[Records from a collection]

• • • • • • •

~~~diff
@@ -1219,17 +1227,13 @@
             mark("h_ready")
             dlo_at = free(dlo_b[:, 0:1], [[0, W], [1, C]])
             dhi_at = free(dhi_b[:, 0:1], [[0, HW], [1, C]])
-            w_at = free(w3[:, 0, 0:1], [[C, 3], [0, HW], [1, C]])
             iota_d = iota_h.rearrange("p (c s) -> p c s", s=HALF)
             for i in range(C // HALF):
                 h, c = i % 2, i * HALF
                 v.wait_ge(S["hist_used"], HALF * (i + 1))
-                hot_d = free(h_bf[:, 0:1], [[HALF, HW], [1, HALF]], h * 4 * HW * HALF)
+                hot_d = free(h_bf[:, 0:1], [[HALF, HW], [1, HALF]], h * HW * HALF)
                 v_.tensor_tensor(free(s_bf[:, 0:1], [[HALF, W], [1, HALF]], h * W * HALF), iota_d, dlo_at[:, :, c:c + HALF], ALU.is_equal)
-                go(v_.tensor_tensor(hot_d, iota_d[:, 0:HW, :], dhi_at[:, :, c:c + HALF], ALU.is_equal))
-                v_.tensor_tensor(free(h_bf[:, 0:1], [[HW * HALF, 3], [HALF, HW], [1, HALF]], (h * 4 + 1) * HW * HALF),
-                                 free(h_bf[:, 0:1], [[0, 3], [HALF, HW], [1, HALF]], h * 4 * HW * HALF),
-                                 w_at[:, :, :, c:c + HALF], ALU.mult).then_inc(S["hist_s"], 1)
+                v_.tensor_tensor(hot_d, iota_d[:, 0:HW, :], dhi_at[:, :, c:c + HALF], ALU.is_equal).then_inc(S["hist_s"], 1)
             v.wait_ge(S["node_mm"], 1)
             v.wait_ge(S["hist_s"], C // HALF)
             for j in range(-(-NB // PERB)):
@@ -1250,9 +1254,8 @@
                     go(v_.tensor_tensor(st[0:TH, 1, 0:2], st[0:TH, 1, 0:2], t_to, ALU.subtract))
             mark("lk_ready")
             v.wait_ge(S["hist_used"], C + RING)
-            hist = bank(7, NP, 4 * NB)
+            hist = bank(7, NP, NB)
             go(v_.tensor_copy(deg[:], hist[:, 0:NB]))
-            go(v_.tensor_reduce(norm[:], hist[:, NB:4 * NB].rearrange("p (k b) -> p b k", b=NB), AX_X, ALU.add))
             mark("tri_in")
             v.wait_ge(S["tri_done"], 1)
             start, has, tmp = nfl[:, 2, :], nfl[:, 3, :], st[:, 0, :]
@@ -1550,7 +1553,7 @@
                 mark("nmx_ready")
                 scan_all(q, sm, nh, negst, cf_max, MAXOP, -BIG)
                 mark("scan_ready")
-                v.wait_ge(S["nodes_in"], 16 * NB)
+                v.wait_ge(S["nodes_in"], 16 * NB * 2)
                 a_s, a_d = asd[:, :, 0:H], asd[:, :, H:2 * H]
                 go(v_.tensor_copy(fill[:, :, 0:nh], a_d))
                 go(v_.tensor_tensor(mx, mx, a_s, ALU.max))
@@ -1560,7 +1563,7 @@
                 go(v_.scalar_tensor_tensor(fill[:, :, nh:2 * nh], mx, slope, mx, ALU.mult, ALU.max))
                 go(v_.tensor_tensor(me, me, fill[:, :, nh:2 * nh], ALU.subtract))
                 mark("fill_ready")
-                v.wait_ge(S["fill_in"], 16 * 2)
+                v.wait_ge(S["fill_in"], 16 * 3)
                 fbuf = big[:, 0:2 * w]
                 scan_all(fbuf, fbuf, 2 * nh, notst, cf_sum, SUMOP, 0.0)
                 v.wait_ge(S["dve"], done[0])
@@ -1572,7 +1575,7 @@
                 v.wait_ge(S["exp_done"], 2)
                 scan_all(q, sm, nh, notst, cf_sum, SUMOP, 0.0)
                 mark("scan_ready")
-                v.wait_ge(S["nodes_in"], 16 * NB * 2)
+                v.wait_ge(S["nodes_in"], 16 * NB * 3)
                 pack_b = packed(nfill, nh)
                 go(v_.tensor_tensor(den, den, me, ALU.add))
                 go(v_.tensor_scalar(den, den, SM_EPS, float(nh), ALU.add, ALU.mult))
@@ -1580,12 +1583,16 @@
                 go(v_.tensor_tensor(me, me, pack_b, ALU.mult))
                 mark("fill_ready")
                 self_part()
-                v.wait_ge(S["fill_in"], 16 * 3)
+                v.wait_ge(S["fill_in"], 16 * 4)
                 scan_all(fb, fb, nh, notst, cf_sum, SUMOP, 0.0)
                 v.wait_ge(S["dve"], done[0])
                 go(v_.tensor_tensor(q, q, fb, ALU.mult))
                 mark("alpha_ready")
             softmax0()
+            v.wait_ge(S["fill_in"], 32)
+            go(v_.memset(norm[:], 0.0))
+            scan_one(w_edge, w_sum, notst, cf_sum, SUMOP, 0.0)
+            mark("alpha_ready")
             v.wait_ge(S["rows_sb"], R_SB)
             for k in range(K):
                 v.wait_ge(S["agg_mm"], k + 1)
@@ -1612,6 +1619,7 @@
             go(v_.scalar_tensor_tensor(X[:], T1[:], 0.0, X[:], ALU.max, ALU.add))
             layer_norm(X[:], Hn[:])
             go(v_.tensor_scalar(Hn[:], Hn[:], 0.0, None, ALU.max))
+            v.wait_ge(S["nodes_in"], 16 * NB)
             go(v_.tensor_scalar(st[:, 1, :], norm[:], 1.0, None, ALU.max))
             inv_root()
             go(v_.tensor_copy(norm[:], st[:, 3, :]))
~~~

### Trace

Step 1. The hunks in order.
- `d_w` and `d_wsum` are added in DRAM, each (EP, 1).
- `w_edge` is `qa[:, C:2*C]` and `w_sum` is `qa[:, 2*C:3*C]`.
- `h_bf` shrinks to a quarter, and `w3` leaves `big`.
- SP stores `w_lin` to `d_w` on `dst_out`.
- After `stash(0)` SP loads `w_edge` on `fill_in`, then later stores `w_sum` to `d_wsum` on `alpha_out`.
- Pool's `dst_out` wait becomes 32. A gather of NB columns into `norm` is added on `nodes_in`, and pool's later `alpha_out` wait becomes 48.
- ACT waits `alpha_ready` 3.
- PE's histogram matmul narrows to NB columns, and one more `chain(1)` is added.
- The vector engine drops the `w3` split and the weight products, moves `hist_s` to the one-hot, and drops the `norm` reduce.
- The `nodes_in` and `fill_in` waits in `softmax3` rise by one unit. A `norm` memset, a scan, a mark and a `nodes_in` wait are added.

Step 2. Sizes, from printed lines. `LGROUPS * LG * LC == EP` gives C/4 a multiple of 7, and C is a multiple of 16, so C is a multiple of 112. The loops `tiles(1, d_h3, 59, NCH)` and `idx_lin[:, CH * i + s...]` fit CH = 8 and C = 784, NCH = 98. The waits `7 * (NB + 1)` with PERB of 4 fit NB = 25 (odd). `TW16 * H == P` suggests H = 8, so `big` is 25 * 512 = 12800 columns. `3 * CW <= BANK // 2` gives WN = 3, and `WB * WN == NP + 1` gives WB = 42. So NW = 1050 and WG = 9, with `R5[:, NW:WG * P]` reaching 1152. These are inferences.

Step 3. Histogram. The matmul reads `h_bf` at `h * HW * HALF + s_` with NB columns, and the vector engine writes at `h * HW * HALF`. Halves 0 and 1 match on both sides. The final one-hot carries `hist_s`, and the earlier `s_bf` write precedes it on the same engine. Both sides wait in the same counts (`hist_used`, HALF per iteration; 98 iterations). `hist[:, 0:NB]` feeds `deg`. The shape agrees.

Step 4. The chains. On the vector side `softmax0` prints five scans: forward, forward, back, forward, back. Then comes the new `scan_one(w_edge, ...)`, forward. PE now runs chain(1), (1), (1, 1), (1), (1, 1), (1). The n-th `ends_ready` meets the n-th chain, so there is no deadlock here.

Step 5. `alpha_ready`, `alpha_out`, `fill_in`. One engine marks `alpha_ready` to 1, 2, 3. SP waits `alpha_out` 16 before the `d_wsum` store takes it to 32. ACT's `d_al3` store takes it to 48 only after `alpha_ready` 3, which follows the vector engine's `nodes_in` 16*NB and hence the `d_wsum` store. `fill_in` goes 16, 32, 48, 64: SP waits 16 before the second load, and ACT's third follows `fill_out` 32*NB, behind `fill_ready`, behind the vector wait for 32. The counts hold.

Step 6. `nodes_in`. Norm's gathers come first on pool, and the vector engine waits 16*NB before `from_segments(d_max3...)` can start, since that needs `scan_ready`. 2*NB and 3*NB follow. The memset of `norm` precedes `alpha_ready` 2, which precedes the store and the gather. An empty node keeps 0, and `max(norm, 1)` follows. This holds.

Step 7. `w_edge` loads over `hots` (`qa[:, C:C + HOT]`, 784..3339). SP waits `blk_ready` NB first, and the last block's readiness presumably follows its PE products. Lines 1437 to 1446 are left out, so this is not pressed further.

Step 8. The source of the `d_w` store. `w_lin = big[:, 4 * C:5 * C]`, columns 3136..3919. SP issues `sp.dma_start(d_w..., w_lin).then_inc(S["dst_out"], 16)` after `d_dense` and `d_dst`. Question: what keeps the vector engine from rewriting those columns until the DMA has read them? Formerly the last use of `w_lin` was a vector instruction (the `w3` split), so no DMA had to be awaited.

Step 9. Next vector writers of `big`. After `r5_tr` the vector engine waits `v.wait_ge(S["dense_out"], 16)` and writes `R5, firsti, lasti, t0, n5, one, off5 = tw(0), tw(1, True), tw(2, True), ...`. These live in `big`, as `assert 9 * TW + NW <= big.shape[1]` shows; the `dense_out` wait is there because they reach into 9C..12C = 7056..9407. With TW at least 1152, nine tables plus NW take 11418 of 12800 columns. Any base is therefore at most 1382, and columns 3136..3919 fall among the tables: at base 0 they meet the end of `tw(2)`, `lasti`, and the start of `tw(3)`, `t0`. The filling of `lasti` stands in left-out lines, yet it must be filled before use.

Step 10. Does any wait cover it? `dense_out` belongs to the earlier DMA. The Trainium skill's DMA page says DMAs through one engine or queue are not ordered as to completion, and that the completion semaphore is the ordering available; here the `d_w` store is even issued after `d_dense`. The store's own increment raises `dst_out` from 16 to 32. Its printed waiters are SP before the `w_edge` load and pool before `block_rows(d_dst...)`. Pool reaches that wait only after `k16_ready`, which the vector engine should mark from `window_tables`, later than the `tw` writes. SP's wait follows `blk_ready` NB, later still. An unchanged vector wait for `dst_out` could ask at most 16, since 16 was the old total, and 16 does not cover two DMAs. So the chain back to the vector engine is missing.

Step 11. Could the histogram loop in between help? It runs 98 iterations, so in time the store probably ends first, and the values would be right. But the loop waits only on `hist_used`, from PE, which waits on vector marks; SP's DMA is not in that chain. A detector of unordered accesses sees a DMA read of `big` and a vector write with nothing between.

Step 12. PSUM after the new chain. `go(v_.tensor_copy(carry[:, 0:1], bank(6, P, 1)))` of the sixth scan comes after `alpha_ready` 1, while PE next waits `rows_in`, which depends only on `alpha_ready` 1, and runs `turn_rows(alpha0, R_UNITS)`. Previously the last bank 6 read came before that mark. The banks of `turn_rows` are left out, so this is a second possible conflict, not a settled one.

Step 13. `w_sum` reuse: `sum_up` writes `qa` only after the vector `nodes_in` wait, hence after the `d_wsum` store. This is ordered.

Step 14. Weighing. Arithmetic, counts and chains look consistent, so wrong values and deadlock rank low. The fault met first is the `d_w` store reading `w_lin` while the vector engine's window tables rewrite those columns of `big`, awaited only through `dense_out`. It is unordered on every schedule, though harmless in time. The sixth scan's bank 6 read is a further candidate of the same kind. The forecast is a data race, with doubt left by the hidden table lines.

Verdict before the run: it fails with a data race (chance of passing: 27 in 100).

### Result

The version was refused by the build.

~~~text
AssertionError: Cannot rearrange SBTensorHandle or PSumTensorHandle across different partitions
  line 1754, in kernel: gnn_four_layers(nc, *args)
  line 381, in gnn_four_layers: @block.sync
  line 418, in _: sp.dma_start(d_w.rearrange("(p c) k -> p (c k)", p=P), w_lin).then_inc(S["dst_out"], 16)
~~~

• • • • • • •

What the answer needs is every line from the data above with "while" in it.

Step 12. PSUM after the new chain. `go(v_.tensor_copy(carry[:, 0:1], bank(6, P, 1)))` of the sixth scan comes after `alpha_ready` 1, while PE next waits `rows_in`, which depends only on `alpha_ready` 1, and runs `turn_rows(alpha0, R_UNITS)`. Previously the last bank 6 read came before that mark. The banks of `turn_rows` are left out, so this is a second possible conflict, not a settled one.
Step 14. Weighing. Arithmetic, counts and chains look consistent, so wrong values and deadlock rank low. The fault met first is the `d_w` store reading `w_lin` while the vector engine's window tables rewrite those columns of `big`, awaited only through `dense_out`. It is unordered on every schedule, though harmless in time. The sixth scan's bank 6 read is a further candidate of the same kind. The forecast is a data race, with doubt left by the hidden table lines.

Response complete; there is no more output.